Functions

$f(x) = x^2 - 2x$ with domain x ≥ 1

Find:

a) the inverse
b) state the range of the inverse

b) The range of the inverse is the domain of f(x) which is x ≥ 1

Need assistance with part a)

Completing the square gives the inverse as $f^{-1}(x) = 1 \pm \sqrt{x + 1}$

How do I know to take the positive or negative square root as the inverse?

The function g(x) = 1 - sqrt(1+x) (with domain x >= -1) gets very negative as x gets large, so its range certainly can't be x >= 1...

I assume you mean the function g(x) with range x ≥ -1 and not domain x ≥ -1?

$f(x) = x^2 - 2x$ with domain x ≥ 1

Find:

a) the inverse
b) state the range of the inverse

Need assistance with part a)

Completing the square gives the inverse as $f^{-1}(x) = 1 \pm \sqrt{x + 1}$

How do I know to take the positive or negative square root as the inverse?

b) The range of the inverse is the domain of f(x) which is x ≥ 1

No he means domain. He's asking you to think about how that function behaves when x takes on large values.
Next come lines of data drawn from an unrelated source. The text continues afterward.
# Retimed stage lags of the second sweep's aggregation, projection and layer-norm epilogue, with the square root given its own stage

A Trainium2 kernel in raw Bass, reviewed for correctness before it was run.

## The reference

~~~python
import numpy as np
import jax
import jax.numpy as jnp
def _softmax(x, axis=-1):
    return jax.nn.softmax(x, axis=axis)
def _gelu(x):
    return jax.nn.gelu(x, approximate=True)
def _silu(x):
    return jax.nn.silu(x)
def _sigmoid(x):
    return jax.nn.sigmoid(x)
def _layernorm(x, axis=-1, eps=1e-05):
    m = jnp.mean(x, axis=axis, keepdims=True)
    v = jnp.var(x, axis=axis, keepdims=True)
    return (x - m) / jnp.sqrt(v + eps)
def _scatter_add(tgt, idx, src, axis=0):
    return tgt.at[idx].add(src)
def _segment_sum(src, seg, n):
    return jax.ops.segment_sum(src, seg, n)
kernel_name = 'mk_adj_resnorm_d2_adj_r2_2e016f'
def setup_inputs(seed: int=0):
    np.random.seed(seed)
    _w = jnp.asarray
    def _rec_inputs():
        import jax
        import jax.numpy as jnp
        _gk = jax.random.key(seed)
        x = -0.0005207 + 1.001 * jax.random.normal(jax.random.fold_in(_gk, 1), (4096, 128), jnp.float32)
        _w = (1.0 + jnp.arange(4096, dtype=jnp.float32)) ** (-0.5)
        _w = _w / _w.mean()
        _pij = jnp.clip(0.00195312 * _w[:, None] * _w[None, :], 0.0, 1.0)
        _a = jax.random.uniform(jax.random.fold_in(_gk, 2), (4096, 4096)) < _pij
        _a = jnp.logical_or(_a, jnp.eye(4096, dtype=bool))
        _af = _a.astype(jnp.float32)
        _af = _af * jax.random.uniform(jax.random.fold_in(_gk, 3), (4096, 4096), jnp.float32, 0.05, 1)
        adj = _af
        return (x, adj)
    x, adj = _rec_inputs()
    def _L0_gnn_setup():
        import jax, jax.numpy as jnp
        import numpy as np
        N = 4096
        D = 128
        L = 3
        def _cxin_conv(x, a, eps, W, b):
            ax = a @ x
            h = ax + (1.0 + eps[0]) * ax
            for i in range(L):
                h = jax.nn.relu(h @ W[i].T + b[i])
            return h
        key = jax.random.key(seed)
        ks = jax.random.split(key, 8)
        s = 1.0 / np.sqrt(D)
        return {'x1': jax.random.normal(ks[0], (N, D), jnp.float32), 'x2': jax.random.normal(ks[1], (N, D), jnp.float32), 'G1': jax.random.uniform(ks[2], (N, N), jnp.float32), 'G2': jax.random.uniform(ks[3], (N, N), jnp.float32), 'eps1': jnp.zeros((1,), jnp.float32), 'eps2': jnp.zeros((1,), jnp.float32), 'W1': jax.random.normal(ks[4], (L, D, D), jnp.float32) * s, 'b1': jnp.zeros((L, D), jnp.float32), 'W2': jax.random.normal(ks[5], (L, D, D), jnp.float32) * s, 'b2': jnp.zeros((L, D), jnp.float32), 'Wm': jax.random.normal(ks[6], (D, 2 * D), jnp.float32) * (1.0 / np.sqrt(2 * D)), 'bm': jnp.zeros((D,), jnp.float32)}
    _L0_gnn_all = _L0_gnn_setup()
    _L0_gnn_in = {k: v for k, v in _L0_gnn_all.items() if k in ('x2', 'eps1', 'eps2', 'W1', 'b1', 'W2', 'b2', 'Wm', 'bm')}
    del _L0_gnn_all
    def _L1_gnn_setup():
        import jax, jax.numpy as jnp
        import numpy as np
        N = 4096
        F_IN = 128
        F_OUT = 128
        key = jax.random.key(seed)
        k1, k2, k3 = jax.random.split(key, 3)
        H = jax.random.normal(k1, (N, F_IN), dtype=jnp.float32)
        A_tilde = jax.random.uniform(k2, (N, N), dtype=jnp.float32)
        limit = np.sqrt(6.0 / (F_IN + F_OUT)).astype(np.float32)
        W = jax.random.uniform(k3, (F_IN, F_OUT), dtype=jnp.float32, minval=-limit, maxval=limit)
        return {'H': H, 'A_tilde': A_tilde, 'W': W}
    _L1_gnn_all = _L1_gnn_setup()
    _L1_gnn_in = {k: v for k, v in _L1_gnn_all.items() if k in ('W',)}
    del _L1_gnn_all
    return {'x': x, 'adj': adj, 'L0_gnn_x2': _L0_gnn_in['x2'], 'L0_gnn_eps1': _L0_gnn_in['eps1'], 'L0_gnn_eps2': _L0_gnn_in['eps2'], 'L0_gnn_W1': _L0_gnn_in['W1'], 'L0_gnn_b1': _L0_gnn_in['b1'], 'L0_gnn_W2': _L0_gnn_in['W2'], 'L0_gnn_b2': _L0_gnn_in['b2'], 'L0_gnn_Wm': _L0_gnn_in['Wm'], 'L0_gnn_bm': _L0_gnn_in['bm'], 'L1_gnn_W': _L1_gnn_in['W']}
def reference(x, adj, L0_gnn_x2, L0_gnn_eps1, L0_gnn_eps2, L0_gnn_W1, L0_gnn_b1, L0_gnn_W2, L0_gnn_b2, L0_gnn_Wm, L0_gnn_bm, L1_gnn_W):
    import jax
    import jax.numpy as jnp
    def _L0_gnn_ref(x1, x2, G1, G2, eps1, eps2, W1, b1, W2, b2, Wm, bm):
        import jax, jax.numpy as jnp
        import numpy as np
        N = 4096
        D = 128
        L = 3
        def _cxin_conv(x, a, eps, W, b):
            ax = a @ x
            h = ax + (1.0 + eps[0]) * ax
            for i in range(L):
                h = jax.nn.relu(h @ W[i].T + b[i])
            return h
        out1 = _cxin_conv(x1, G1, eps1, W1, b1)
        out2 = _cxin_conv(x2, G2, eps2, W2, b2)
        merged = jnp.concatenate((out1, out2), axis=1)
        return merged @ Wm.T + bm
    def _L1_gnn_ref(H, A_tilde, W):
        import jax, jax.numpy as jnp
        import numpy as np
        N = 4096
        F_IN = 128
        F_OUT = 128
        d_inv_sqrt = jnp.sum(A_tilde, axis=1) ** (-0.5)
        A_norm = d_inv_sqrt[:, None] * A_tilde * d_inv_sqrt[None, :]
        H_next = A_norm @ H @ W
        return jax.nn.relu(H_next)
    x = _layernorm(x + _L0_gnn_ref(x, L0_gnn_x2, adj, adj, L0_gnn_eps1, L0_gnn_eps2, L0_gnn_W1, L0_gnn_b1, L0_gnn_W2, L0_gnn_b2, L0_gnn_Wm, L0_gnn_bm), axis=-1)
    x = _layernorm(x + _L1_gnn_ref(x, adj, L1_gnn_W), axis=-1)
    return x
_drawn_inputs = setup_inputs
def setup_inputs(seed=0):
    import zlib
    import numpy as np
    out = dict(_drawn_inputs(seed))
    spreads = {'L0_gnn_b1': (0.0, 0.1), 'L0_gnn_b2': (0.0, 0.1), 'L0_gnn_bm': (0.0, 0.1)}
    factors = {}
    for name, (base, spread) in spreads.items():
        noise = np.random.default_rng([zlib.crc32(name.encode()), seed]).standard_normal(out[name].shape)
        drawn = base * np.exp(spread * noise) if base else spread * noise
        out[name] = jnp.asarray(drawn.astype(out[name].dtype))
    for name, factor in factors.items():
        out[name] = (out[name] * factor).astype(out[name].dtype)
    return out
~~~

We don't know the domain of g(x) - in this case the inverse. We can figure it out by figuring out the range of f(x) but that would be extra work.
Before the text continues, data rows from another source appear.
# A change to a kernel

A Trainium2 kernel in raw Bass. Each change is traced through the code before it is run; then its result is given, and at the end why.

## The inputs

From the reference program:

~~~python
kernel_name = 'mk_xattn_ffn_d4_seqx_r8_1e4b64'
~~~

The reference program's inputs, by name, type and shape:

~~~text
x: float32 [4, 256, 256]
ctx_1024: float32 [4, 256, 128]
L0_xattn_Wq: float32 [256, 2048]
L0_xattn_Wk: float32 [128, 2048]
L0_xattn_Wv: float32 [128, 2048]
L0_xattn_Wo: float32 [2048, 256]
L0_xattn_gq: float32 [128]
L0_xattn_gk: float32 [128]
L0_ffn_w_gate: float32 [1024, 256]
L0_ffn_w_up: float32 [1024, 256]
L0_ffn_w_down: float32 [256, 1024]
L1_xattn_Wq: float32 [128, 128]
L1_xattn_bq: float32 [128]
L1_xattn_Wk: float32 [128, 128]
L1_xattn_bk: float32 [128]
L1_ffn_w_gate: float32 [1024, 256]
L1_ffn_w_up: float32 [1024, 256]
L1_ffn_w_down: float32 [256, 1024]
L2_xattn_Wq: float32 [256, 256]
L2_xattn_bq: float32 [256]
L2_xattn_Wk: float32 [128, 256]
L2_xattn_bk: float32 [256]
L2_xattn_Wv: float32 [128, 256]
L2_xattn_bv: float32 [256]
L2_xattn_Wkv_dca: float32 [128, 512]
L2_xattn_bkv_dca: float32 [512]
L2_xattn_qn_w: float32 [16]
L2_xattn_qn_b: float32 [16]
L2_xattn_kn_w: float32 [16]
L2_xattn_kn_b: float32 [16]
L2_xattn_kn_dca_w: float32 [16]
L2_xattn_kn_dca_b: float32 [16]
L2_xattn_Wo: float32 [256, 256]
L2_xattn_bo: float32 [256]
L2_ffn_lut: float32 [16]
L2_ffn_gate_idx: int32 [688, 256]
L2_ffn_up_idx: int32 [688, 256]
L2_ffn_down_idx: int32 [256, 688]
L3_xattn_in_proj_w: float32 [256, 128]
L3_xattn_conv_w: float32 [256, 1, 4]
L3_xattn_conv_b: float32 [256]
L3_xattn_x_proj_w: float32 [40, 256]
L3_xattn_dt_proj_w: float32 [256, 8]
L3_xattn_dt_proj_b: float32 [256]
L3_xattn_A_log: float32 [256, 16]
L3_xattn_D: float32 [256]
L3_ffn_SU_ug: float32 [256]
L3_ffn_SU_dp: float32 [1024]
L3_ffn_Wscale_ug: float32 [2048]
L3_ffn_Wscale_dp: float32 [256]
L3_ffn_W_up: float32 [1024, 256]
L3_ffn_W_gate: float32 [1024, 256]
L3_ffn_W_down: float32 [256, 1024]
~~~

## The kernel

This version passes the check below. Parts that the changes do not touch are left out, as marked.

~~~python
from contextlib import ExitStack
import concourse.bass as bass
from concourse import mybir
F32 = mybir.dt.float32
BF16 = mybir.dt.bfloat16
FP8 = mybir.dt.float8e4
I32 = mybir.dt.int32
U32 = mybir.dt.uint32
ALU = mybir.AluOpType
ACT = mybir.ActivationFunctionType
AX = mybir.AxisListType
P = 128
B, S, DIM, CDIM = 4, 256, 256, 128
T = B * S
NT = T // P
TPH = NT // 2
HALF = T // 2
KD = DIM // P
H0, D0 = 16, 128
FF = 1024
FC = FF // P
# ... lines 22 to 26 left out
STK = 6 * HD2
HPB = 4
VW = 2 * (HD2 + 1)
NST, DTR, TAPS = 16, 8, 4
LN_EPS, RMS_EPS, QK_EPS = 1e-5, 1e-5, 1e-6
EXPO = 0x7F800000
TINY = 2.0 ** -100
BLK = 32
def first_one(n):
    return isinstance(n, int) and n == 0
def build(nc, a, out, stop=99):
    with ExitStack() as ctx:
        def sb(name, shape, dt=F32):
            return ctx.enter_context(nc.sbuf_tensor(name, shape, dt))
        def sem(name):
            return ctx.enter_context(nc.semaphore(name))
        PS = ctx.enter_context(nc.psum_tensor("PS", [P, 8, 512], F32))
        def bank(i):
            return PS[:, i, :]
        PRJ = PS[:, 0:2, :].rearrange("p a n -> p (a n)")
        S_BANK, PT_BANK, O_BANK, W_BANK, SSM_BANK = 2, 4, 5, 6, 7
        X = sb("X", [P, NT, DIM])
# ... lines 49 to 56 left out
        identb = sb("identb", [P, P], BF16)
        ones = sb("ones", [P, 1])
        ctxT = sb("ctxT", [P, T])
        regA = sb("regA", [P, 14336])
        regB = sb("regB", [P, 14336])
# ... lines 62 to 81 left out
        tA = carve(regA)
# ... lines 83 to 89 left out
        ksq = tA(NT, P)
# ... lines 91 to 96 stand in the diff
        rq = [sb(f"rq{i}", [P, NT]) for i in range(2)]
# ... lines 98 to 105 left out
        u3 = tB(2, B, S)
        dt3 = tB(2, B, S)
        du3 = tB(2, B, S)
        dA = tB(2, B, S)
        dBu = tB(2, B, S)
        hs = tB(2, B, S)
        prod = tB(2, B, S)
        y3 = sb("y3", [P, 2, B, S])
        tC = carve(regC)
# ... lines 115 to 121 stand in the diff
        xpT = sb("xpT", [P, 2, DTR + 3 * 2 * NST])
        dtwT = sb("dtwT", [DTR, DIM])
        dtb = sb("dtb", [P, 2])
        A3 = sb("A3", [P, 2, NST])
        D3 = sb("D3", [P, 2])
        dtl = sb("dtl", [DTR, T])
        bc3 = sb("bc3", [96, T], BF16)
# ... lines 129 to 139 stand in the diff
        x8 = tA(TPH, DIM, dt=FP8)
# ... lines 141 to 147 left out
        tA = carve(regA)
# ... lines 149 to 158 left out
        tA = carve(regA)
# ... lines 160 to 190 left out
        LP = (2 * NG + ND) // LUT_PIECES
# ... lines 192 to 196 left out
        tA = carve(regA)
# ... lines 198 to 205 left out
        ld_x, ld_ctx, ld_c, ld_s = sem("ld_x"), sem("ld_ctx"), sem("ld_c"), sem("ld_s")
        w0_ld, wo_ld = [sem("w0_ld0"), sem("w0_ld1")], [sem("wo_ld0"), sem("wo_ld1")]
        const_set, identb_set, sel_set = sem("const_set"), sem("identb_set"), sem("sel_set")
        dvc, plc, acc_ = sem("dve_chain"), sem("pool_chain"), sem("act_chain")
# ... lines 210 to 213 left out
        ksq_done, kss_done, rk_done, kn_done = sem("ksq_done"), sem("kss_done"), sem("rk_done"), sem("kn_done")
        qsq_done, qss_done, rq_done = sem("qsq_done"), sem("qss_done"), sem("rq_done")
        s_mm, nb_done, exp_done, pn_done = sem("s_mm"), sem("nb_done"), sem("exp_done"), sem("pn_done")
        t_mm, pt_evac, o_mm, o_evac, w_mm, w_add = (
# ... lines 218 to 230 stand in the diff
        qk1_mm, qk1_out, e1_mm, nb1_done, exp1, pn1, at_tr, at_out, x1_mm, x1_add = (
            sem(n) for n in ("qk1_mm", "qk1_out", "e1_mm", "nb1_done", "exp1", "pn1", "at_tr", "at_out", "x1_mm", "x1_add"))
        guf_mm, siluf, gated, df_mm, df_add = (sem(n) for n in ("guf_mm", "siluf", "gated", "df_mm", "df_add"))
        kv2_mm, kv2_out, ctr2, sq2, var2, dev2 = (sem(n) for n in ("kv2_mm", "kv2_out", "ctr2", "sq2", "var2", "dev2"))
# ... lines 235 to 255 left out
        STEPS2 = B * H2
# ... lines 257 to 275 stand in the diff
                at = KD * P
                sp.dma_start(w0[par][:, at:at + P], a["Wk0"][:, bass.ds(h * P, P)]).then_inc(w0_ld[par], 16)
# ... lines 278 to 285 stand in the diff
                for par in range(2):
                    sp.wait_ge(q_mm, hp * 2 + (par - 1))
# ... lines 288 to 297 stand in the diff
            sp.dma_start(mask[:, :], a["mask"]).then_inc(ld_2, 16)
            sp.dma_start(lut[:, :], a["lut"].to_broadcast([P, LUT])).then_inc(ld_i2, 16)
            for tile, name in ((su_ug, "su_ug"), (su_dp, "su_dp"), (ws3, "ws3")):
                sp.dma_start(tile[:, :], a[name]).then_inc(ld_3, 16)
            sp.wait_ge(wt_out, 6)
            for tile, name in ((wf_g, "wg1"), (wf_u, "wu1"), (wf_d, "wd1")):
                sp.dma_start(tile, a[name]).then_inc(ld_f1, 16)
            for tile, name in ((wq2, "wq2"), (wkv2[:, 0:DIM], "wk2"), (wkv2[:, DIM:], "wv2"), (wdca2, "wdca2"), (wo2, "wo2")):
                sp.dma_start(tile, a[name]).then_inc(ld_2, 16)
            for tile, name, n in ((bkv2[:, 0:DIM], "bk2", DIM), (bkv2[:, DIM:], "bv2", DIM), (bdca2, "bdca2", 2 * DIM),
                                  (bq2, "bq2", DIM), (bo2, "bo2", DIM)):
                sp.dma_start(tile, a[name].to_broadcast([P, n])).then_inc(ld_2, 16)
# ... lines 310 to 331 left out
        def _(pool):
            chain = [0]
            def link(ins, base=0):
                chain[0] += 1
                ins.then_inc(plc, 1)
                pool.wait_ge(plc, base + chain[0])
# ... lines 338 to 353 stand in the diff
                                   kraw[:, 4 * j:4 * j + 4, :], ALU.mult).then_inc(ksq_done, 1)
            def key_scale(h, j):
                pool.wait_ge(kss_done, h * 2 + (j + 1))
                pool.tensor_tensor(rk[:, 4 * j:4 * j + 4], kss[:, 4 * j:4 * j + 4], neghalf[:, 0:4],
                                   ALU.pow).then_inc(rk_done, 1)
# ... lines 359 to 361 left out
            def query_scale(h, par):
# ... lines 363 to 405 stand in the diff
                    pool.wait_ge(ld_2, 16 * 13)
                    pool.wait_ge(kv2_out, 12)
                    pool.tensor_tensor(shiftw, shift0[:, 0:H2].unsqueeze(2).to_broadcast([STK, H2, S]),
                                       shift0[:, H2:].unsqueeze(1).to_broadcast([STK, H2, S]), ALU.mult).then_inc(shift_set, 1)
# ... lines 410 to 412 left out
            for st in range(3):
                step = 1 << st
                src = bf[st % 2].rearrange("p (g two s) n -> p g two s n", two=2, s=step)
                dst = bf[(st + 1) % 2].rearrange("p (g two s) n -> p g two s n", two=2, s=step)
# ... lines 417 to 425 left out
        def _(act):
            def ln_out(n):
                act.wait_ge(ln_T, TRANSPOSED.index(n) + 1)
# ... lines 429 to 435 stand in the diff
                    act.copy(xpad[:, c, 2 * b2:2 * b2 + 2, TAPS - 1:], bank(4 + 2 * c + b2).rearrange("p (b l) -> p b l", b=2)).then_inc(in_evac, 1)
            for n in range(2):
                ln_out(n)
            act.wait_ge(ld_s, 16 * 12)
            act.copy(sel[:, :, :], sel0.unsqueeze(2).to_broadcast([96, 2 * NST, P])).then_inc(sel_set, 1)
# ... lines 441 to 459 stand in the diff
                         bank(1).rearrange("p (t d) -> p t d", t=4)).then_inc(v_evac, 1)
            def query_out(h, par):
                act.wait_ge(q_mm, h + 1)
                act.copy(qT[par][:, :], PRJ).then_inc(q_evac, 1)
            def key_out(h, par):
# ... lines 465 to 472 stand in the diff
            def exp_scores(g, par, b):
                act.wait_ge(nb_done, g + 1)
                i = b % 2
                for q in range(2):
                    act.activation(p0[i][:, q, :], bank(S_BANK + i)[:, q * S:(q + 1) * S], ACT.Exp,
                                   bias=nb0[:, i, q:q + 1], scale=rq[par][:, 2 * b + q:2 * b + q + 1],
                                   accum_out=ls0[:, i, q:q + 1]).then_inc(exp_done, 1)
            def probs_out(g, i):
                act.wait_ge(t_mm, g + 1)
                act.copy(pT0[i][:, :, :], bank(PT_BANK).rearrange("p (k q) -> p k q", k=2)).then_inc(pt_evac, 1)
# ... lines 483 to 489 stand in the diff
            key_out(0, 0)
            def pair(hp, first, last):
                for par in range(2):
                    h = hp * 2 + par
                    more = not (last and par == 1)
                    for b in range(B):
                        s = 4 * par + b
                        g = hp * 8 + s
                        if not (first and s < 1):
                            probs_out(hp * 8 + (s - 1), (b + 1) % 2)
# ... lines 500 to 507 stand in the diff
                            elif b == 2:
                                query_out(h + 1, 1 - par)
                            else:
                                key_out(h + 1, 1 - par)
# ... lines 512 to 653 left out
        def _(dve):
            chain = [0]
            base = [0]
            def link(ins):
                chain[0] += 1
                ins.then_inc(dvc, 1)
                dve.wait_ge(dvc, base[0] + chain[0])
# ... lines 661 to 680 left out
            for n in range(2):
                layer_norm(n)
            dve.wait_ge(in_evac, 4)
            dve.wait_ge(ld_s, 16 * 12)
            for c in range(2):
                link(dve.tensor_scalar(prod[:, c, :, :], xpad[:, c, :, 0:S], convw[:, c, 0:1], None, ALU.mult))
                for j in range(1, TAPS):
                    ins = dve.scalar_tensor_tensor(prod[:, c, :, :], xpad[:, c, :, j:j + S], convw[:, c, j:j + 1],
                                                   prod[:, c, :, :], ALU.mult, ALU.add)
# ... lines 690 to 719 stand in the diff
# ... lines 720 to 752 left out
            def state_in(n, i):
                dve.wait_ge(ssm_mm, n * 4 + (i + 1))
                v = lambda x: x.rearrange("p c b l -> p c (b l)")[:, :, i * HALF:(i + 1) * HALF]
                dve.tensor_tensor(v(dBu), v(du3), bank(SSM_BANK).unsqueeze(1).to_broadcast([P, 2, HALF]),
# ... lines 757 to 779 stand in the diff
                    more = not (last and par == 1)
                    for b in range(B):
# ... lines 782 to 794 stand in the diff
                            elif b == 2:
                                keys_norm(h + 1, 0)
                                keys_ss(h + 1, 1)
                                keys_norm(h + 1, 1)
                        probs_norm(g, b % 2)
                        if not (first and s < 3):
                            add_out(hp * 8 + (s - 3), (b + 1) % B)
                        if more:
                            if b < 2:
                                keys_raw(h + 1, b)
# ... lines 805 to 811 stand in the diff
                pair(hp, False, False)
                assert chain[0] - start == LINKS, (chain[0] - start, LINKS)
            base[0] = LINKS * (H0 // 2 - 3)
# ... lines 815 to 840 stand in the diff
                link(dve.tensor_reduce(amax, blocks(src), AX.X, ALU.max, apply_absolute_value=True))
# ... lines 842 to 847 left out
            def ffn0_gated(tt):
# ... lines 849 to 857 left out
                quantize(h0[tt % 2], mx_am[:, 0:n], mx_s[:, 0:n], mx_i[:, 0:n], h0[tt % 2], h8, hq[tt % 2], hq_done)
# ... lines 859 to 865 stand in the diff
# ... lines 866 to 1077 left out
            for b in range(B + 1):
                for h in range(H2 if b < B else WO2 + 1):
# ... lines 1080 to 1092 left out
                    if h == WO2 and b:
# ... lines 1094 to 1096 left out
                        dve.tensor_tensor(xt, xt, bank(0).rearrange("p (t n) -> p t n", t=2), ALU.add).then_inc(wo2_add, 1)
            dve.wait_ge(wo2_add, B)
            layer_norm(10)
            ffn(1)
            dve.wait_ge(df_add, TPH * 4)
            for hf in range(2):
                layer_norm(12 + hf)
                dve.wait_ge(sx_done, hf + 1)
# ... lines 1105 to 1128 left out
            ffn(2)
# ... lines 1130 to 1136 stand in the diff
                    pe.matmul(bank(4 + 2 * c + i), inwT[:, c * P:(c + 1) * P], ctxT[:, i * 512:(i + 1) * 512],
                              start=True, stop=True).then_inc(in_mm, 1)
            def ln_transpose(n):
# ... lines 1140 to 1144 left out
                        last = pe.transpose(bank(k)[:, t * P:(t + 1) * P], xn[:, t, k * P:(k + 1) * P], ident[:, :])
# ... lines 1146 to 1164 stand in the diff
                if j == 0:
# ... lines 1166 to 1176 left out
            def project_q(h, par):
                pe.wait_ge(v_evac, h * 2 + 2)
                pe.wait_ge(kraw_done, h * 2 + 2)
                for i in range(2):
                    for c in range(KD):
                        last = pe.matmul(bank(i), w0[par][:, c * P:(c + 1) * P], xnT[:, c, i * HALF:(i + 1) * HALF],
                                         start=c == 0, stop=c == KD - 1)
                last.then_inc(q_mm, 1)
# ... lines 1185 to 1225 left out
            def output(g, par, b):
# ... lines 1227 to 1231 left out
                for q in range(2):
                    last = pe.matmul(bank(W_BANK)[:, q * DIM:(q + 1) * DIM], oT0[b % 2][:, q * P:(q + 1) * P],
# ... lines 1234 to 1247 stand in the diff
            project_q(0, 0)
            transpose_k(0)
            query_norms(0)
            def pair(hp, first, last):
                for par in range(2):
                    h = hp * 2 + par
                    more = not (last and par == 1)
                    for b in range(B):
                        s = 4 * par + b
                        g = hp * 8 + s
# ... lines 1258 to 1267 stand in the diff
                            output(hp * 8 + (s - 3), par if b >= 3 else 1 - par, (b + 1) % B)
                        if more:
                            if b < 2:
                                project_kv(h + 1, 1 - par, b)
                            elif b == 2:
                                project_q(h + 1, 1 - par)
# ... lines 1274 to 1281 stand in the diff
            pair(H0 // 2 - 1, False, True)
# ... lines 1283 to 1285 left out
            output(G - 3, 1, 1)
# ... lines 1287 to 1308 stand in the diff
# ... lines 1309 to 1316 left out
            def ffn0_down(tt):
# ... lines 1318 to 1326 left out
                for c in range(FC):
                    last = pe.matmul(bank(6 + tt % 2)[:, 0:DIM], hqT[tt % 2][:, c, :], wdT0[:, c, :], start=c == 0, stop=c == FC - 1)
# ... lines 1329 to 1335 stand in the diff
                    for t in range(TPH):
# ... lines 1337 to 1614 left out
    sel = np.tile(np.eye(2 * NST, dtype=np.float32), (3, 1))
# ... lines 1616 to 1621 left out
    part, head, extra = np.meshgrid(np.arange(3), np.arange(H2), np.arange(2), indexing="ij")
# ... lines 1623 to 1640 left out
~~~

Let's say I plugged in random numbers, x = 35 into $f^{-1}(35) = 1 - \sqrt{35 + 1} = -5$. That is a negative image/range value, so clearly $f^{-1}(x) = 1 - \sqrt{x + 1}$ cannot be the inverse as the range found by just looking at f(x) would be invalid which cannot be the case.

What I'm curious about now my first statement in this post - the domain of g(x). Did he figure it out? Was it even necessary? Can't you just plug in random large values?